Bila suatu negara-bangsa dalam kondisi lemah baik dalam bidang ekonomi, sosial politik,
informasi maupun keamanan, maka yang terjadi adalah sekedar suatu keseimbangan semu, yang
tidak akan menciptakan kedamaian yang sesungguhnya. Yang akan terjadi justru merupakan
bentuk penjajahan baru. Oleh karena itu senang maupun tidak senang justru faham kebangsaan
ini harus diperkuat dibarengi dengan mempersiapkan sarana dan prasarana termasuk sumber
daya manusia dalam mengantisipasi globalisasi. Hanya dengan cara ini maka negara-bangsa
Indonesia akan diperhitungkan bangsa-bangsa lain dalam memasuki globalisasi.
Tribalisasi
Tribalisasi adalah suatu tindakan yang berlawanan dengan globalisasi. Kalau globalisasi
mengarah terbentuknya dunia yang satu dalam aspek-aspek tertentu, maka tribalisasi justru suatu
gerakan pembentukan kelompok, sempalan dari suatu negara-bangsa, didasarkan atas naluri
primordial. Ada yang beranggapan bahwa daya ikat anggota dalam suatu tribe atau kelompok
yang didasarkan pada suku atau keluarga akan lebih kokoh dibandingkan daya ikat warga suatu
negara-bangsa. Karena ikatan anggota suatu tribe adalah alami, sedang ikatan warga negara-
bangsa bersifat artifisial. Oleh karena itu persatuan yang didasarkan pada tribe akan lebih kokoh
dalam menghadapi gerakan globalisasi.
Situasi yang semacam ini menggejala di negara-bangsa ini. Daerah-daerah mulai menunjukkan
identitasnya sendiri-sendiri, membentuk kelompok-kelompok yang mengarah pada disintegrasi
atau perpecahan. Tindakan yang semacam ini adalah laksana burung unta yang berusaha untuk
menyelamatkan diri dari bahaya, tidak untuk mencari penyelesaian yang riil tetapi justru
menyembunyikan kepala di ketiak bawah sayapnya, beranggapan bahwa bila musuh itu tidak
nampak maka amanlah dirinya. Oleh karena itu gerakan tribalisasi ini perlu diwaspadai.

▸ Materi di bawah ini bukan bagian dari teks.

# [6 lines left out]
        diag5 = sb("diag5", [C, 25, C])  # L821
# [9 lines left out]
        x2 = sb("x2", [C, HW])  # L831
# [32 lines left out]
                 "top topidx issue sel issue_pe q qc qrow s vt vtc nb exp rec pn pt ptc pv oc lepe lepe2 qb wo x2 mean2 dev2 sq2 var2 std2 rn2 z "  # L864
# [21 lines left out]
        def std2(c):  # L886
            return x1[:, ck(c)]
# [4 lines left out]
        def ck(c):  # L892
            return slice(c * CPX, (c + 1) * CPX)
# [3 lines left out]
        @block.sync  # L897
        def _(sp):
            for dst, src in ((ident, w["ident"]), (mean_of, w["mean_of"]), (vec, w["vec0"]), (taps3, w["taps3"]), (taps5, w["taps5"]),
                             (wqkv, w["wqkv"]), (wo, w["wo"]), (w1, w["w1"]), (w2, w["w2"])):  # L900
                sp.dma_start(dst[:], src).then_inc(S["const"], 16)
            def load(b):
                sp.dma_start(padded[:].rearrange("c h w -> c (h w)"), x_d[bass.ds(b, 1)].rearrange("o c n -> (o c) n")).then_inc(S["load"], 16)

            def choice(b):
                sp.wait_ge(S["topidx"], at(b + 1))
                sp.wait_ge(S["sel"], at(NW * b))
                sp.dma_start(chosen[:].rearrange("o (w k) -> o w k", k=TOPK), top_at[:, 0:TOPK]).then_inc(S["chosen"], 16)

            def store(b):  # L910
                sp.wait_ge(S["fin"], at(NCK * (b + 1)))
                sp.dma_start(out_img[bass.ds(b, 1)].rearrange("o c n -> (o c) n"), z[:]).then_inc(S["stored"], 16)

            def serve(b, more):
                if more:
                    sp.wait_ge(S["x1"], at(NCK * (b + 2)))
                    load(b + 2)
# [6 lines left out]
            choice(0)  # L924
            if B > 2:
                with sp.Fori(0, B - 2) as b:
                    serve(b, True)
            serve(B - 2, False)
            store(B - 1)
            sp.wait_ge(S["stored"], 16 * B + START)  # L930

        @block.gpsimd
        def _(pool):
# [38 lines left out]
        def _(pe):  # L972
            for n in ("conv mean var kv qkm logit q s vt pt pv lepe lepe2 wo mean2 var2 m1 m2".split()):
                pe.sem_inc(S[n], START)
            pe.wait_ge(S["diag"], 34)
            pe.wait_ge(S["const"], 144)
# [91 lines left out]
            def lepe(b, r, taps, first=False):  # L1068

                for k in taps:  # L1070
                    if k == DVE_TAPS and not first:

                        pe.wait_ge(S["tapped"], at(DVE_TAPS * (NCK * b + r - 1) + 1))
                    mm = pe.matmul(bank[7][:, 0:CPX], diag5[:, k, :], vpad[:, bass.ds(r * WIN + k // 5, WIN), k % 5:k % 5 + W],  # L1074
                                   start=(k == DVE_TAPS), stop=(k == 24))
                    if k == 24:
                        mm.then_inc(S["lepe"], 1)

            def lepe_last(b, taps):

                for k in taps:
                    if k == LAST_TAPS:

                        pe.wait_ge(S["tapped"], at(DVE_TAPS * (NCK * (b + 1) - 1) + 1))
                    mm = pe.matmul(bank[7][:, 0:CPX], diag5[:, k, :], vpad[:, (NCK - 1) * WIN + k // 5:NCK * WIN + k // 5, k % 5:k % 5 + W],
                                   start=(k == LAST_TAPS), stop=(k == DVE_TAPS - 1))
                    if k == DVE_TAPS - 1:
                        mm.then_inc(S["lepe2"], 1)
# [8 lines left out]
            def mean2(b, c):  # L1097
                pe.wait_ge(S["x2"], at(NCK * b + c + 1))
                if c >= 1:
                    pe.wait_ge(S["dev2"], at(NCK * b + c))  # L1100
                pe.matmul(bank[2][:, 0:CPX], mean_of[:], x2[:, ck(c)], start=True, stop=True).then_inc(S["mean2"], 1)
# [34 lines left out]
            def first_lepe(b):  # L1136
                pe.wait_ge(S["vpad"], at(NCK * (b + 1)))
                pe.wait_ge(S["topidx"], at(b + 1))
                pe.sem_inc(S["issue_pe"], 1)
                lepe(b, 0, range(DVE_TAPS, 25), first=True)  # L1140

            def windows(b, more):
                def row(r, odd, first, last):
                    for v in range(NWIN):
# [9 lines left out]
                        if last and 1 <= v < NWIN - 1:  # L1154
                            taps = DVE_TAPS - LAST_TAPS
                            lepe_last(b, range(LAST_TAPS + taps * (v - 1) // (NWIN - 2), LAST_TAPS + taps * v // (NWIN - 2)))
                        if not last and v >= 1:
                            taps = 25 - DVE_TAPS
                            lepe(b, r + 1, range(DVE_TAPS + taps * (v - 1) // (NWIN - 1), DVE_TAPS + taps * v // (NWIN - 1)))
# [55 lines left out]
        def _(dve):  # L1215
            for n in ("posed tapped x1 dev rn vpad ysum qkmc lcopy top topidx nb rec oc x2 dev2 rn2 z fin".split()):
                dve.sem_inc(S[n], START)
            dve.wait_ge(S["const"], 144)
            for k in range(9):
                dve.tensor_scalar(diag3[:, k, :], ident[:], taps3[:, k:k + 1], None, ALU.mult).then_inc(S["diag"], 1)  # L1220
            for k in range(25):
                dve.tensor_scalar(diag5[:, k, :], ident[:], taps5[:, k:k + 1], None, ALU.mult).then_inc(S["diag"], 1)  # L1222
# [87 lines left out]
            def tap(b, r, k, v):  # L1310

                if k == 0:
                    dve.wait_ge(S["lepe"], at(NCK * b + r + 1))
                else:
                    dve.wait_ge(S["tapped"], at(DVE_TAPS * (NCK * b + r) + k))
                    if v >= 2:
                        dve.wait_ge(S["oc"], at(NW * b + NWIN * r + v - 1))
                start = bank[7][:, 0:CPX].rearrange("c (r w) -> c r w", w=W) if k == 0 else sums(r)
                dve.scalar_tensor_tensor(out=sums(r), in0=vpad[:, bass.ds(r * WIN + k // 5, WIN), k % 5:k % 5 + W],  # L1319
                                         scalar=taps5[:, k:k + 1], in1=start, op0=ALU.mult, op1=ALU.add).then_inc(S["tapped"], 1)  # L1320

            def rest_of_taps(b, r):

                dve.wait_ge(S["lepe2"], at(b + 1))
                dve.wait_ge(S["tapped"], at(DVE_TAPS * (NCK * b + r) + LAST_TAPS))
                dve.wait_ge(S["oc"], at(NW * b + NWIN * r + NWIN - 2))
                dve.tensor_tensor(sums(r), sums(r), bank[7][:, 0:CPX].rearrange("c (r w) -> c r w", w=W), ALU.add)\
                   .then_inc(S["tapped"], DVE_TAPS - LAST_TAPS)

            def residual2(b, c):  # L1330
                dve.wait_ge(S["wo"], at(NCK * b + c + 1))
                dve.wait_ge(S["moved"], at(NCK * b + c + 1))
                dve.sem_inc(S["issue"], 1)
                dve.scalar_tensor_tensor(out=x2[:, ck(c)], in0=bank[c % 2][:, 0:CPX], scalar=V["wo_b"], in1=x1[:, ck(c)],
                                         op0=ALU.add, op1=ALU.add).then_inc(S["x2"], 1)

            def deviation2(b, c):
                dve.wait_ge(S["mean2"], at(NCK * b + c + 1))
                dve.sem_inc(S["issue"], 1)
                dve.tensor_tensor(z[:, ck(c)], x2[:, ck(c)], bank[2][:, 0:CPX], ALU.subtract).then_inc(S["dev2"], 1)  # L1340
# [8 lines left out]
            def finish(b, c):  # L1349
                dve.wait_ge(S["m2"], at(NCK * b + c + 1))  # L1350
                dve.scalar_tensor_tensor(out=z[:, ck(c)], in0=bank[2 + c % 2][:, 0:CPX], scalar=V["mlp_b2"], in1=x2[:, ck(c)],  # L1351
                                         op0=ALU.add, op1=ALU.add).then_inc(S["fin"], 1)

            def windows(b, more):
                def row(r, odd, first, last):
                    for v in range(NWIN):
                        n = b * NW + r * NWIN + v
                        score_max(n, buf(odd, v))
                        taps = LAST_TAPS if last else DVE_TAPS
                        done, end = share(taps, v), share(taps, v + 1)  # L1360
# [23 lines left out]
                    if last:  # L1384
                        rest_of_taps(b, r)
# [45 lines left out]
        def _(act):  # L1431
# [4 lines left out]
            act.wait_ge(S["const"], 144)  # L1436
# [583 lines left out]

Dari kesimpulan uraian tersebut di atas bahwa cara yang paling tepat untuk mengantisipasi
globalisasi adalah dengan memperkokoh wawasan kebangsaan disertai menghadapinya segala
permasalahan yang timbul akibat globalisasi secara riil. Marilah kita hadapi gerakan globalisasi
ini dengan tetap berpegang pada jati diri bangsa sendiri, Semoga berhasil.
Dipublikasikan di Harian Pelita, 23 dan 30 Desember 2002.